The information that trustees will have to disclose is focused on past performance, to be disclosed net of costs and charges because this reflects the members’ experience of investment return. The regulators said the quality of the overall portfolio composition, not just the performance of component parts, was important to achieving value for money, bearing in mind the appropriate degree of risk for savers.
The FCA and TPR said their aim was to achieve “genuine comparability” for groups of similar savers, and enable trustees seeing continued underperformance to change their investment strategies if need be.
Pensions expert Tom Barton of Pinsent Masons, the law firm behind Out-Law, said: “As well as drivers of consumer protection and consolidation, there’s a competition and markets backdrop to this because members just aren’t engaged enough to make good choices for themselves”.
“Those pension scheme members are also re-branded ‘savers’, perhaps acknowledging that DC schemes are often just savings arrangements rather than schemes through which pensions can be accessed directly,” Barton said.
Barton said the key strategic questions were around a framework to enable industry to compare apples with apples and assess comparative performance, through standard metrics or standard reporting formats or other benchmarking mechanisms.
“Where might this eventually lead us? A league table? An Ofsted report for pension schemes? It will also be important for schemes and providers to have room to be distinctive and different, and get credit for that,” Barton said.
“Whatever the case, the onus is on industry to come up with solutions – with the possibility of a more interventionist approach if it does not,” Barton said.
The regulators acknowledged the framework would impose additional costs that would be passed on to savers, but said the long-term benefits of achieving value for money would make this cost worthwhile.
The proposed framework also examines how best to improve cost disclosure and transparency. It outlines two options for disclosing administration charges and transaction fees.
The first option would see disclosure focused on capped administration charges, and uncapped transaction costs. This data is already collected by trustees and IGCs.
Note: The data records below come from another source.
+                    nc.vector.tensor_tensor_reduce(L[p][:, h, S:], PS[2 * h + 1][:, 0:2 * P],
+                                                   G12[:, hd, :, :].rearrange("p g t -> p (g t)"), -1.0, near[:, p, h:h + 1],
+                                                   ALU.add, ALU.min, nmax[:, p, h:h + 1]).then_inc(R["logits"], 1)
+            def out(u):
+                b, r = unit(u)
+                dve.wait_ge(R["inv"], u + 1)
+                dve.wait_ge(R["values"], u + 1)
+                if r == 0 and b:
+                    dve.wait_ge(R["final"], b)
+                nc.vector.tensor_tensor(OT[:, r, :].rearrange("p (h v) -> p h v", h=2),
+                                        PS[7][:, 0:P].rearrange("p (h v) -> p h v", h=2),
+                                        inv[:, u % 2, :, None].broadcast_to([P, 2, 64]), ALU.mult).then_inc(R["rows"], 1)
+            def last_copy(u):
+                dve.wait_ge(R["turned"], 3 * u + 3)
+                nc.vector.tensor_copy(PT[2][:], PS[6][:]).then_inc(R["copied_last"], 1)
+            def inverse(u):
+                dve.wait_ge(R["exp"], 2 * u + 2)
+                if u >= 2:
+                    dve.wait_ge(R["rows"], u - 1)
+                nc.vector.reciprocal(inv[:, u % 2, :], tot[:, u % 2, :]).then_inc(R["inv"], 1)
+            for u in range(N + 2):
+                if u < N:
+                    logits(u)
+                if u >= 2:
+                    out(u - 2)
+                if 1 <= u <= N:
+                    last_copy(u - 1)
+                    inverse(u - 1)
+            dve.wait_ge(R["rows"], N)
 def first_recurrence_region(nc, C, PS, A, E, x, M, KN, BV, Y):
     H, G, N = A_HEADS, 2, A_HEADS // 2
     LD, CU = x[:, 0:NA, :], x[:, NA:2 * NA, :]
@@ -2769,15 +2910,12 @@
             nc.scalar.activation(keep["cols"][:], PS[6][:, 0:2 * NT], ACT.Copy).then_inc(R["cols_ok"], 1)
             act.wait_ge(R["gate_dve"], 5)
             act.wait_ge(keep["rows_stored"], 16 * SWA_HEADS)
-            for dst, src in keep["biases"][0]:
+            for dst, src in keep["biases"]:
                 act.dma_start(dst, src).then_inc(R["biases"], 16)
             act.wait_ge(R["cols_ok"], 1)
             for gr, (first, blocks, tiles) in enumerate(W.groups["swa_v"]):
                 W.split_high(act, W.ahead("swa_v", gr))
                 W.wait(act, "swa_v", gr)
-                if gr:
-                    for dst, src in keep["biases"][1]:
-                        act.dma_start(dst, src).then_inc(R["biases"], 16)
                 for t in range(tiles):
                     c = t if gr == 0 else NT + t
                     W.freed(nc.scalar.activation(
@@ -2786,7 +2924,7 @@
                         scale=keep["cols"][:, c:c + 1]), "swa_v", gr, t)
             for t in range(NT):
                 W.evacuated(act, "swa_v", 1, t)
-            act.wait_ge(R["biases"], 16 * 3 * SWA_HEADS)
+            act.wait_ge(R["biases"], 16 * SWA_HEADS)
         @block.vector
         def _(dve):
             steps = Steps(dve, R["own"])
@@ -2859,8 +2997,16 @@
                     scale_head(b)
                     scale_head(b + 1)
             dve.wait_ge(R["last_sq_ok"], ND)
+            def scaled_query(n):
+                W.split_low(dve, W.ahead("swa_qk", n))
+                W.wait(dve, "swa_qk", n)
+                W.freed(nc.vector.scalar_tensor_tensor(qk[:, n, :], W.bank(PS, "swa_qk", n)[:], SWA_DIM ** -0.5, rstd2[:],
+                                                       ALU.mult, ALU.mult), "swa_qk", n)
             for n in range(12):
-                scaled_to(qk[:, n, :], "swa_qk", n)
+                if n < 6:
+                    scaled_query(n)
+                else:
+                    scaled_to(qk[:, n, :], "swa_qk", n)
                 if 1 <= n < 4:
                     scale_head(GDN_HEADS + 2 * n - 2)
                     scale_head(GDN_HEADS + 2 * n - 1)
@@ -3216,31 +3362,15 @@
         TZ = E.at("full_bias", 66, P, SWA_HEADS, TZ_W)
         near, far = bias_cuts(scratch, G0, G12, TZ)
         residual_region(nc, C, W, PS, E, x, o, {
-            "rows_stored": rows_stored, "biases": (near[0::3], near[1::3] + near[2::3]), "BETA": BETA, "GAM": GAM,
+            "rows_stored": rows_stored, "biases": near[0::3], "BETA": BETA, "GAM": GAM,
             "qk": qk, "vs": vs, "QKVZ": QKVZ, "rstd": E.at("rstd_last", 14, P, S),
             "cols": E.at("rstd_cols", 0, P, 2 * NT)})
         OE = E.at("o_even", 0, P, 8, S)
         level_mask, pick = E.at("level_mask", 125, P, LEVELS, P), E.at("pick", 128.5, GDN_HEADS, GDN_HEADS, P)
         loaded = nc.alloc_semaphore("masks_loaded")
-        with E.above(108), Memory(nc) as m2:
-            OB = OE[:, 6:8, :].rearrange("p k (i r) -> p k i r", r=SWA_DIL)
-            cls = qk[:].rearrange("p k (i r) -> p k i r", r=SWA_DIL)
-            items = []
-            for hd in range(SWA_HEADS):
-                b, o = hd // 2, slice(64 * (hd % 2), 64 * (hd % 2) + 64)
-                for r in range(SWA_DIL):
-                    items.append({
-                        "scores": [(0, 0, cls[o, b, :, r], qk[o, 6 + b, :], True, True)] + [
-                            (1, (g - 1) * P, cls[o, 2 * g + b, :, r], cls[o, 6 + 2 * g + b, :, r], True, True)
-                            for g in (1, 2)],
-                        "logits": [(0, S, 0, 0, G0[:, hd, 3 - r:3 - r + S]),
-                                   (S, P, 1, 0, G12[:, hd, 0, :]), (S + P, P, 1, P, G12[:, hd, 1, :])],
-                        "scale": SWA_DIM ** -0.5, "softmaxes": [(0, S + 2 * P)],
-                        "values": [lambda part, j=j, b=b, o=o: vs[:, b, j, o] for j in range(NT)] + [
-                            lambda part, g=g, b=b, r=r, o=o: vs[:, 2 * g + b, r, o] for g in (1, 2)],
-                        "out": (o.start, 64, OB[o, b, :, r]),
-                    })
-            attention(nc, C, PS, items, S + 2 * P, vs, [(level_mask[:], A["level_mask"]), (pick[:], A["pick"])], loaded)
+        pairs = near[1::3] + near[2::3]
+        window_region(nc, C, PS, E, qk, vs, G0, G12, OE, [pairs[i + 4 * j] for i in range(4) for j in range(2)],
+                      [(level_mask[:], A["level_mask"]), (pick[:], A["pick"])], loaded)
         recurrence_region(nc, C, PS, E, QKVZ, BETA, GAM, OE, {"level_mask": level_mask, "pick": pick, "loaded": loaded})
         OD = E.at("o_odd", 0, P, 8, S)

The second option is to split the current definition of administration charges into two components – fund management and pensions administration – to help decision makers such as trustees and employers
“This additional granularity just relates to disclosures - there’s no accompanying suggestion that the charge cap would be altered as a result of this,” Barton said.
Barton said the regulators had recognised that costs in a workplace context reflect strong competition at the large-scale end of the market, but had also noted cost issues in legacy products, non-workplace pensions and smaller workplace DC schemes. The pensions industry is asked to play its part in resolving this.
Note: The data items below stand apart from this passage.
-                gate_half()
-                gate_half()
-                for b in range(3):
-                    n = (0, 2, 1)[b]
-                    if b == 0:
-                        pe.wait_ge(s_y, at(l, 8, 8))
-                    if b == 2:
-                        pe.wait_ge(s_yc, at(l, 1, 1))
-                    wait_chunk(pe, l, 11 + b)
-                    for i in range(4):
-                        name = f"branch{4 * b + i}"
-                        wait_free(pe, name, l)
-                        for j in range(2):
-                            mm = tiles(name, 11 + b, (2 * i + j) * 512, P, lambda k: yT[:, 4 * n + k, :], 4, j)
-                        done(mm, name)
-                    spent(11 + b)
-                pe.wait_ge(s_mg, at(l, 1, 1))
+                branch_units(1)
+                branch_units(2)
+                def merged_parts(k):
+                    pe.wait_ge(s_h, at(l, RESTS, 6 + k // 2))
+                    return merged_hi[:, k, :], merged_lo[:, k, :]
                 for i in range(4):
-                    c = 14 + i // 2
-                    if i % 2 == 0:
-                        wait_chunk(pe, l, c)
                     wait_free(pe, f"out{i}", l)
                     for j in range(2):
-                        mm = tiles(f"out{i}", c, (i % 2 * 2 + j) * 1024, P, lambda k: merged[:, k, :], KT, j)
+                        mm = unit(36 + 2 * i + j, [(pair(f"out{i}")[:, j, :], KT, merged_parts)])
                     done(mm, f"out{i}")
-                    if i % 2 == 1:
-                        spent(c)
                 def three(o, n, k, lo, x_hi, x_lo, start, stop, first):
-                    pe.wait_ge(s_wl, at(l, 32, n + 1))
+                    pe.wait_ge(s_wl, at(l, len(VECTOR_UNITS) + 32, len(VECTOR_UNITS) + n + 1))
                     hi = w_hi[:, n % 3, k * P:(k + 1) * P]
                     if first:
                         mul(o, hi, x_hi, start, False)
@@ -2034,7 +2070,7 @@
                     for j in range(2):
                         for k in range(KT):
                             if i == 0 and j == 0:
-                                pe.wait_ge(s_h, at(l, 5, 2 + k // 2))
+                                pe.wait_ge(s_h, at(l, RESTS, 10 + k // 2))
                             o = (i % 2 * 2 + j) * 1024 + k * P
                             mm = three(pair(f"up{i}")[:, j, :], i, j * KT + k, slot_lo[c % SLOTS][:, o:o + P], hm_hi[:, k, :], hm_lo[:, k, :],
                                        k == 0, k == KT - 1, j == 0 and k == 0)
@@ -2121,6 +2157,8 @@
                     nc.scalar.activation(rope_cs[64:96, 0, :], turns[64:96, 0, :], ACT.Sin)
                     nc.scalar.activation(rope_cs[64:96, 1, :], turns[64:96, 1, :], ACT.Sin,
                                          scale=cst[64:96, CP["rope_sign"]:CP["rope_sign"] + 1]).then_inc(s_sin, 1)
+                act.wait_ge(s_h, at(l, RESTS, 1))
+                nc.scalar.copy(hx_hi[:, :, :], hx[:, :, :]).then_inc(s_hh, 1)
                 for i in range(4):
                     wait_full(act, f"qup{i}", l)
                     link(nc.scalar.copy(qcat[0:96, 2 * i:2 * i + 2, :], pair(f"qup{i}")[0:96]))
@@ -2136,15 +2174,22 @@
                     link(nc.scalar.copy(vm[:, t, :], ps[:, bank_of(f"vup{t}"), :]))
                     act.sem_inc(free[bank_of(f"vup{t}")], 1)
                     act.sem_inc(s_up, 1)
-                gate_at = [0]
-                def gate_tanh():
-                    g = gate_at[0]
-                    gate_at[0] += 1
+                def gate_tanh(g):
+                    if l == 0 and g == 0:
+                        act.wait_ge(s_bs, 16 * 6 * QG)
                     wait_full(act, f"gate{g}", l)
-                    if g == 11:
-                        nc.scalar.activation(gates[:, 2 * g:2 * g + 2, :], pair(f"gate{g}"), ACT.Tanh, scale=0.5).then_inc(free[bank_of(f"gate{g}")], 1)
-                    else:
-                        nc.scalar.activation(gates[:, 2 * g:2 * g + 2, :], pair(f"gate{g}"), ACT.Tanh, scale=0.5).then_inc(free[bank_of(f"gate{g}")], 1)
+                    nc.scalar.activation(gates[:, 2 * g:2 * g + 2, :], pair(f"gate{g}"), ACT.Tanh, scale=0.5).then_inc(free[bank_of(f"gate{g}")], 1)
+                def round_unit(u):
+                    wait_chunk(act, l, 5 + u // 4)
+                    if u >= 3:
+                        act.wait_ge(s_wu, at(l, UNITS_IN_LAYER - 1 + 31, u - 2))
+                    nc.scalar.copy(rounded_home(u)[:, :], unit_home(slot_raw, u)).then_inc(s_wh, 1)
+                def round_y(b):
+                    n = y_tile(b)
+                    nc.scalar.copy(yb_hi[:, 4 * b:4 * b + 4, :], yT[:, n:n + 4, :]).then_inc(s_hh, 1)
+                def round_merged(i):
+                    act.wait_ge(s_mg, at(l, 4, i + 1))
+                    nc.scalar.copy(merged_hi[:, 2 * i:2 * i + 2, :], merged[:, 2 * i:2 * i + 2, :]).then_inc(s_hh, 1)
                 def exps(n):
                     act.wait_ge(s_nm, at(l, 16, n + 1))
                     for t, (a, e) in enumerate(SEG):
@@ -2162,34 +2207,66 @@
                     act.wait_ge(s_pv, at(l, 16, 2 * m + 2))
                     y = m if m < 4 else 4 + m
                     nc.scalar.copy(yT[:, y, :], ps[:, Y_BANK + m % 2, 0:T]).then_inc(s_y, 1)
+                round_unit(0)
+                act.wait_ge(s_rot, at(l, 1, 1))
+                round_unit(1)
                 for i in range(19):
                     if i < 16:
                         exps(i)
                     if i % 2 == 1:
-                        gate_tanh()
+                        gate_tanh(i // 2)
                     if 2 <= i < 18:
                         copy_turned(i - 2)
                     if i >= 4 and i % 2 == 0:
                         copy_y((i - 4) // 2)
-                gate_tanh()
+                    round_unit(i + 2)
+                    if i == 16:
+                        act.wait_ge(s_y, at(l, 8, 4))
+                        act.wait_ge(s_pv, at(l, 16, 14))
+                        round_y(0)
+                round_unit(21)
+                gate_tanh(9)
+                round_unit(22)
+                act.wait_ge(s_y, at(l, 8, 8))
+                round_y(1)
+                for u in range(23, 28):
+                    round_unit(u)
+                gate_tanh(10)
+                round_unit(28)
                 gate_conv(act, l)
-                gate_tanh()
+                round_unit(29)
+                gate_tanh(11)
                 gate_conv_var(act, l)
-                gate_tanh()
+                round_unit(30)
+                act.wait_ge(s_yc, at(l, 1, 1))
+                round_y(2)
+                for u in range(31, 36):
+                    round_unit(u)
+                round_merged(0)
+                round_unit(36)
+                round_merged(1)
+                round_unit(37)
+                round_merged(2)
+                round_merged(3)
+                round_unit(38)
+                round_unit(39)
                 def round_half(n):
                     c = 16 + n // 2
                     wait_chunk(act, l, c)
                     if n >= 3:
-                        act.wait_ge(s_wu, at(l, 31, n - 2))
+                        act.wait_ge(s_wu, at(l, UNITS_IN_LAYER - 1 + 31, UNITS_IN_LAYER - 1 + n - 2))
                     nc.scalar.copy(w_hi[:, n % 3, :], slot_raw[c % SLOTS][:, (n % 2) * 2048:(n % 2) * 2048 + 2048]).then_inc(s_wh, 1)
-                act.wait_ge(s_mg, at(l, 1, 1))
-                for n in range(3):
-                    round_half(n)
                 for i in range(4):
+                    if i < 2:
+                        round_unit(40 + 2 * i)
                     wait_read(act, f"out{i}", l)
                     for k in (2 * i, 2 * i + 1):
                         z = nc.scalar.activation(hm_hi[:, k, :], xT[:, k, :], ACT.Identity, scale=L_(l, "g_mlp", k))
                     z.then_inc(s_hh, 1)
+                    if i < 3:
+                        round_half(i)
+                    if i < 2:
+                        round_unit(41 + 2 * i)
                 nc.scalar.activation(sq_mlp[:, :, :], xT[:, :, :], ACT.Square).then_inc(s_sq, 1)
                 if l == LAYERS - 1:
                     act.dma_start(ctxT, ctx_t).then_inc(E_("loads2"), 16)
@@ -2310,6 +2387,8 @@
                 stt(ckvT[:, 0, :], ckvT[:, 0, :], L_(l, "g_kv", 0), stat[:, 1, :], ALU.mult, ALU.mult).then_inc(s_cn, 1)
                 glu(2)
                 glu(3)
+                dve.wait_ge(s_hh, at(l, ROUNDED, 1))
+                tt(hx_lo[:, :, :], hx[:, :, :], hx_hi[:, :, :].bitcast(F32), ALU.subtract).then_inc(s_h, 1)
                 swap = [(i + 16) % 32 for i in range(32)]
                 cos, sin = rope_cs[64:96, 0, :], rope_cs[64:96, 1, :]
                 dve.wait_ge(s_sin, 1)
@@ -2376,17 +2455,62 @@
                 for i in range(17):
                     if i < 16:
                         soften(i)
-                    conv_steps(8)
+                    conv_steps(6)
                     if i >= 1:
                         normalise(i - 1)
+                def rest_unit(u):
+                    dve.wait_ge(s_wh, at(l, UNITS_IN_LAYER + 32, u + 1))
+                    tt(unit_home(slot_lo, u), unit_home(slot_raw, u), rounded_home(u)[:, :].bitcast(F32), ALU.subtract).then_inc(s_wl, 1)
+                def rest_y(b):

“Large workplace pension schemes, including master trusts, need to consider the paper in conjunction with the Department for Work and Pensions call for evidence published on 21 June 2021, since this will together set the tone for governance generally and consolidation too. Smaller workplace occupational pension schemes already have the measures for sub-£100m to contend with and this will remain the primary focus,” Barton said.
“Non-workplace DC schemes in particular will need to consider consumer protection in ‘set and forget’ products, with solutions taking account of valuable features such as guaranteed annuity rates. This may involve legal mechanisms already deployed to good effect in the workplace space,” Barton said.
The closing date for comments on the proposed value for money framework is 10 December 2021.